What Is An Example Of Export?
The best way to reinforce the answer to what is export and the explanations made is to explain the export with an example.
There must be a buyer and a seller in 2 different countries for international trade to take place. The company that will sell the good or service is the exporter and the sales transaction export it makes. In the other country, the company that purchases the goods or services is the importer, and the purchasing process is called import.
The company “X,” which produces electronic home appliances in China, exhibits its products in the Alibaba virtual marketplace and opens stands at popular international fairs such as Canton. Company “Y,” which has many stores selling electronic products in the USA, deals with the “X” company’s products.
At the end of the negotiations between the two companies, an agreement is reached for a shipment that will fill 40 “containers, including approximately 2000 electronic devices. US firm” Y “will pay half in cash and half after the shipment. The shipment will be organized by the Chinese company “X.”
Products whose production and packaging processes are completed are loaded into the container. The exporter company prepares the sales invoice, packing list, and Certificate of Origin documents showing that the products are produced in China.

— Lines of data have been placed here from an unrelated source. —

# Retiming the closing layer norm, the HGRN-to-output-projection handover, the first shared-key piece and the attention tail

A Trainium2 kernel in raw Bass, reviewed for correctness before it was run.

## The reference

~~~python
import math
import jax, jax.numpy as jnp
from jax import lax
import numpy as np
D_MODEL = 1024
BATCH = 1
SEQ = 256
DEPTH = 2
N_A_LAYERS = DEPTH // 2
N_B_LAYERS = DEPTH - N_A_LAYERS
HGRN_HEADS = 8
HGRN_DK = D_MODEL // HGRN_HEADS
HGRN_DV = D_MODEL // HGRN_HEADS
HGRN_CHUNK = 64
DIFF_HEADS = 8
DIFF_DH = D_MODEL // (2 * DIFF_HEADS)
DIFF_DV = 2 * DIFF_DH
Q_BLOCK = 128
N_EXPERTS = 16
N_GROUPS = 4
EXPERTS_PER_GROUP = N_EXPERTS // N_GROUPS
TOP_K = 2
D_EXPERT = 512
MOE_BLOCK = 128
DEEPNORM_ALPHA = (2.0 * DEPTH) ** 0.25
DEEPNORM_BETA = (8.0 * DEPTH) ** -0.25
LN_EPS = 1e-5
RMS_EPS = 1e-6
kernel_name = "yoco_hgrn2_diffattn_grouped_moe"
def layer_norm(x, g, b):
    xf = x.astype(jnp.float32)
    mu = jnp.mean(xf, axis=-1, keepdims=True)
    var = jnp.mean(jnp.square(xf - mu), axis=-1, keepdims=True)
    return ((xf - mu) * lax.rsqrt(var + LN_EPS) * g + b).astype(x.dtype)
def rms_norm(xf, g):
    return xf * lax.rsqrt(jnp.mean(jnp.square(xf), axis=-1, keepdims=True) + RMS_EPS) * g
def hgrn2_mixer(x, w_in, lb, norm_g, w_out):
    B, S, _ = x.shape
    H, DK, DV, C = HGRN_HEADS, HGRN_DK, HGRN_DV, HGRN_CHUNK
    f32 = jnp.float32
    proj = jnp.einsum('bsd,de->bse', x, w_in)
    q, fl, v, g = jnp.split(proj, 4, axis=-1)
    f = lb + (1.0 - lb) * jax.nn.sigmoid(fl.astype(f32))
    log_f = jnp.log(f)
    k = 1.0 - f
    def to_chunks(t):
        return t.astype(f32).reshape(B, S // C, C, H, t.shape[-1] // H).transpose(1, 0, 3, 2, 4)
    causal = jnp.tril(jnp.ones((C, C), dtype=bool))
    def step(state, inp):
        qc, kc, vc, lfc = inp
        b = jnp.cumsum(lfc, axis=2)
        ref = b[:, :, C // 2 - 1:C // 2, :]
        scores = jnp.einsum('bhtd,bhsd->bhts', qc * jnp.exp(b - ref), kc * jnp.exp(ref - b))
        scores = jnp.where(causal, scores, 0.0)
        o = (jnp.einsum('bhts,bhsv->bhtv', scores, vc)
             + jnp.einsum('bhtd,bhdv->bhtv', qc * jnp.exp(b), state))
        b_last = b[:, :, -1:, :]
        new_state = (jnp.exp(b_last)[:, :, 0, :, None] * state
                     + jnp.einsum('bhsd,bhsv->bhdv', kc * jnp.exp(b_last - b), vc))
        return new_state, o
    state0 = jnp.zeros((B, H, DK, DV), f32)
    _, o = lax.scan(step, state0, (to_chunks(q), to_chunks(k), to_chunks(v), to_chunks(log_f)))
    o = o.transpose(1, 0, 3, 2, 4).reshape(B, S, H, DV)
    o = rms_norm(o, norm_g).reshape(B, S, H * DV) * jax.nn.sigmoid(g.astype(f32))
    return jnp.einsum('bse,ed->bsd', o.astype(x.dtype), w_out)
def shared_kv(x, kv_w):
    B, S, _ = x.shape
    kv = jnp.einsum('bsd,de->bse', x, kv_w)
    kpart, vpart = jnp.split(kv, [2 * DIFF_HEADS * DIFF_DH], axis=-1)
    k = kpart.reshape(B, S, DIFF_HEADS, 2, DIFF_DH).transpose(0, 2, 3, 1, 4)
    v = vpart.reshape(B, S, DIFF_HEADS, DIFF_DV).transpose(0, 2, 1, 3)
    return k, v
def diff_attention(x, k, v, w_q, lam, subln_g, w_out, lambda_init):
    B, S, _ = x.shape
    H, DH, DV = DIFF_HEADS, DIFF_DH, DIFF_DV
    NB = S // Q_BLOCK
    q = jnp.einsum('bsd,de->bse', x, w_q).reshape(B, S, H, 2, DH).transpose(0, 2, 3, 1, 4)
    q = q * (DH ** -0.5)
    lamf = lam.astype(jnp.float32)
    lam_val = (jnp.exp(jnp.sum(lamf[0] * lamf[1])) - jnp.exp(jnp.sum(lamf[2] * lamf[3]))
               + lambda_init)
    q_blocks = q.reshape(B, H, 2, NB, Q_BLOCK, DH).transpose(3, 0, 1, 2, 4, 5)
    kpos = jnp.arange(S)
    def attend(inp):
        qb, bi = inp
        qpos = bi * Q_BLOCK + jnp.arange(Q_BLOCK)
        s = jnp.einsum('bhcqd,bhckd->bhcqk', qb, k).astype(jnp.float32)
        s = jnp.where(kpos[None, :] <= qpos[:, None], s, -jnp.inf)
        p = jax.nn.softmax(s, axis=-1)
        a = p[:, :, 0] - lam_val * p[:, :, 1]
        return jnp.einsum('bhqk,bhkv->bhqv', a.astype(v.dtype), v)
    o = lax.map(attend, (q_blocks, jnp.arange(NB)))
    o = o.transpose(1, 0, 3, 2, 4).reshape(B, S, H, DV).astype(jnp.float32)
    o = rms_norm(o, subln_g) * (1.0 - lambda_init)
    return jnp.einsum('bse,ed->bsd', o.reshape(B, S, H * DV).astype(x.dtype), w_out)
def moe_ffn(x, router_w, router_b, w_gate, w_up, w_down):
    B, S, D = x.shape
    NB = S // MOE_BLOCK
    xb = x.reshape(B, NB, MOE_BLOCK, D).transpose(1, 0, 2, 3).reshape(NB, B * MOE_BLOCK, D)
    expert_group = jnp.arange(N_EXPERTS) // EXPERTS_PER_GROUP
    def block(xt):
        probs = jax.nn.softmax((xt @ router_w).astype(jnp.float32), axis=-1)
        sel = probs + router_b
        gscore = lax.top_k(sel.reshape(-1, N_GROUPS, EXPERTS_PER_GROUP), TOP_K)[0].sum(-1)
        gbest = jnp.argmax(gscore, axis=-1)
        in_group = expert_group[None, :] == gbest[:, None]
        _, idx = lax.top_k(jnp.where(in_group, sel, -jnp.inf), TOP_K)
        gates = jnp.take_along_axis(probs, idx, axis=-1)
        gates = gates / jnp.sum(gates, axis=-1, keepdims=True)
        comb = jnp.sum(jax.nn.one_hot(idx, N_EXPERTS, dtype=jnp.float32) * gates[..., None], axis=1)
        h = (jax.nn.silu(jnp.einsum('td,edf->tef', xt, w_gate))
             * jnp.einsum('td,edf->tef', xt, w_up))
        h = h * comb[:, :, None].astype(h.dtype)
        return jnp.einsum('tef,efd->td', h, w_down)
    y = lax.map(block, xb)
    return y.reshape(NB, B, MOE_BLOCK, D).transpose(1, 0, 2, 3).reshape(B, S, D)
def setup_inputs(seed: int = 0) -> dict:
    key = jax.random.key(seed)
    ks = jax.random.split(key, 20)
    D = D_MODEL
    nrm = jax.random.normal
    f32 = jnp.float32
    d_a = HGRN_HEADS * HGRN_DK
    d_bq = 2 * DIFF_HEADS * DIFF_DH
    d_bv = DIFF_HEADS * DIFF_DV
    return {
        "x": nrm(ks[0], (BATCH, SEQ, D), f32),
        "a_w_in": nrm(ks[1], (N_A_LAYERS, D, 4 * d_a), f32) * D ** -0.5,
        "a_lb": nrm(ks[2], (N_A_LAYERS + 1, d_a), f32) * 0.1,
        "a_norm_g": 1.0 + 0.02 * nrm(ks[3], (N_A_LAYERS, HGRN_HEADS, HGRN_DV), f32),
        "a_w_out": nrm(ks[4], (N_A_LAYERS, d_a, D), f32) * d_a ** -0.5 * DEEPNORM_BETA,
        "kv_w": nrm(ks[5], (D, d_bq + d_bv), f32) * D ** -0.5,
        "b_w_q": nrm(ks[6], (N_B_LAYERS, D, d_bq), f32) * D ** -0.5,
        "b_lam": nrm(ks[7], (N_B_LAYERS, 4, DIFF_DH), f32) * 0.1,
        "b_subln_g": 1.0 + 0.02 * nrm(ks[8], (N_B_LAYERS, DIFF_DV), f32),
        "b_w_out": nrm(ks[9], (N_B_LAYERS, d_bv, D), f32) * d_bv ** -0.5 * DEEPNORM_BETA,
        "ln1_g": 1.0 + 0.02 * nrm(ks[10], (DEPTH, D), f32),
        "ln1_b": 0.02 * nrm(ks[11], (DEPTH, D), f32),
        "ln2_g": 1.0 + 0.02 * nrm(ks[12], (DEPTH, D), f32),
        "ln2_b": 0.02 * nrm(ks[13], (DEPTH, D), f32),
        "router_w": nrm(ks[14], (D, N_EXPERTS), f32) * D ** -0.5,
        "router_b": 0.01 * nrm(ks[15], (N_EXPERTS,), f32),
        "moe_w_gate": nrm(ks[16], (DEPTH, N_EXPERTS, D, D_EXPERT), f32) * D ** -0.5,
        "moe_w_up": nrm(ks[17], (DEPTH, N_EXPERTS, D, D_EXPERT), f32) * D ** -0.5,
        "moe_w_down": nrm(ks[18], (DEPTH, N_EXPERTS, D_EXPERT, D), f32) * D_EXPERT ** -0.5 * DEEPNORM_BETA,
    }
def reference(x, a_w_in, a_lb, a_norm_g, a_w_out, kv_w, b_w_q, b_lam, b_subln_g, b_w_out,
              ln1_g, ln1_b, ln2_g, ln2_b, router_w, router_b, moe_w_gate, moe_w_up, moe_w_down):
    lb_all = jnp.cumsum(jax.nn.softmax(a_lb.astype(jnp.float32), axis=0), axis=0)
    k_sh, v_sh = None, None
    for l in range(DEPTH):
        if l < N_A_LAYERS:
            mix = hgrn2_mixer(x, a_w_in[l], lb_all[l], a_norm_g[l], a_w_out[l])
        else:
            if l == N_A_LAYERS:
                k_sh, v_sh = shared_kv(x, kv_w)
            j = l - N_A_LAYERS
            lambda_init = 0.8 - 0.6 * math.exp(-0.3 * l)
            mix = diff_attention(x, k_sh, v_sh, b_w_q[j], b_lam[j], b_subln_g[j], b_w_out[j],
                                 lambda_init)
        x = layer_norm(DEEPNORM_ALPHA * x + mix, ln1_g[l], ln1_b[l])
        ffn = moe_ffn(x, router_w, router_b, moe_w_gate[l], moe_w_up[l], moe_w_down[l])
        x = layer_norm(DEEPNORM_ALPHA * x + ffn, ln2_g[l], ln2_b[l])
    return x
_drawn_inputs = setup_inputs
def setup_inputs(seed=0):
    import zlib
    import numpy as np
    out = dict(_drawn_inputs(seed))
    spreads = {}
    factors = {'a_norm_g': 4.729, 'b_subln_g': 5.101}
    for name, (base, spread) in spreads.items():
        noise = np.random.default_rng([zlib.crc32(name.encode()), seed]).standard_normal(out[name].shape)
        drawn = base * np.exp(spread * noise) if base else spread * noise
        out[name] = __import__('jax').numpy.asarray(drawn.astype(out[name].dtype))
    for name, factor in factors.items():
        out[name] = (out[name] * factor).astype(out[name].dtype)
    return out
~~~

Bill of lading and customs documents are prepared based on the container information reaching the port where the ship will depart. Shipment takes place after the customs procedures are completed. After this stage, the process is completed based on the ship’s arrival to the US port and the completion of the customs procedures in the USA.
Transactions in China are export customs clearance. The Chinese company “X” realizes the export from when the container is loaded on the ship, and customs declaration procedures are completed. Customs procedures to be carried out by the US firm “Y” in the US port are called import customs procedures, and the process experienced is imported.
The US company “A” is a startup founded by a young entrepreneur, producing trinkets and 3D wall decorations with 3D printers. Company “A,” which exhibits its products on Amazon and receives special orders, gets an order for 20 3D canvas paintings from a store called “B,” operating in the UK.
Payment is made through the Amazon site, and the products are arranged with e-documents issued by DHL express courier service. The products that reach the UK are delivered to the store address of the “B” company after DHL completes the customs procedures. This process, completed within 3 days, is a small-scale international trade example demonstrating the speed and convenience of e-commerce.
The process carried out by the express courier firm on behalf of the US firm “A” is export. “A” firm exports, making a special effort to export.
What are the types of export?
A- Direct export
If the exporter company manages the sale of goods or services, we call it a direct export cause without an intermediary.
Indirect export, the exporter does not use any intermediaries and performs all export transactions on its own. Naturally, indirect exports, processes such as customer acquisition, international promotion, and marketing strategies, shipment, and collection of the sales price are carried out by the exporting company.
Advantages and benefits of direct export:
1) The company can control all export stages
2) It increases profit margin by eliminating intermediaries.
3) The company can establish closer and longer-term relationships with its buyer.
4) As the exporter and importer trade directly, they can solve the problems faster and more effectively.
Disadvantages and Risks of Direct Exports
1) In order to be successful, the exporter may have to spend more time and resources than it will provide. In particular, the sales and marketing processes of some product groups may involve long and costly procedures.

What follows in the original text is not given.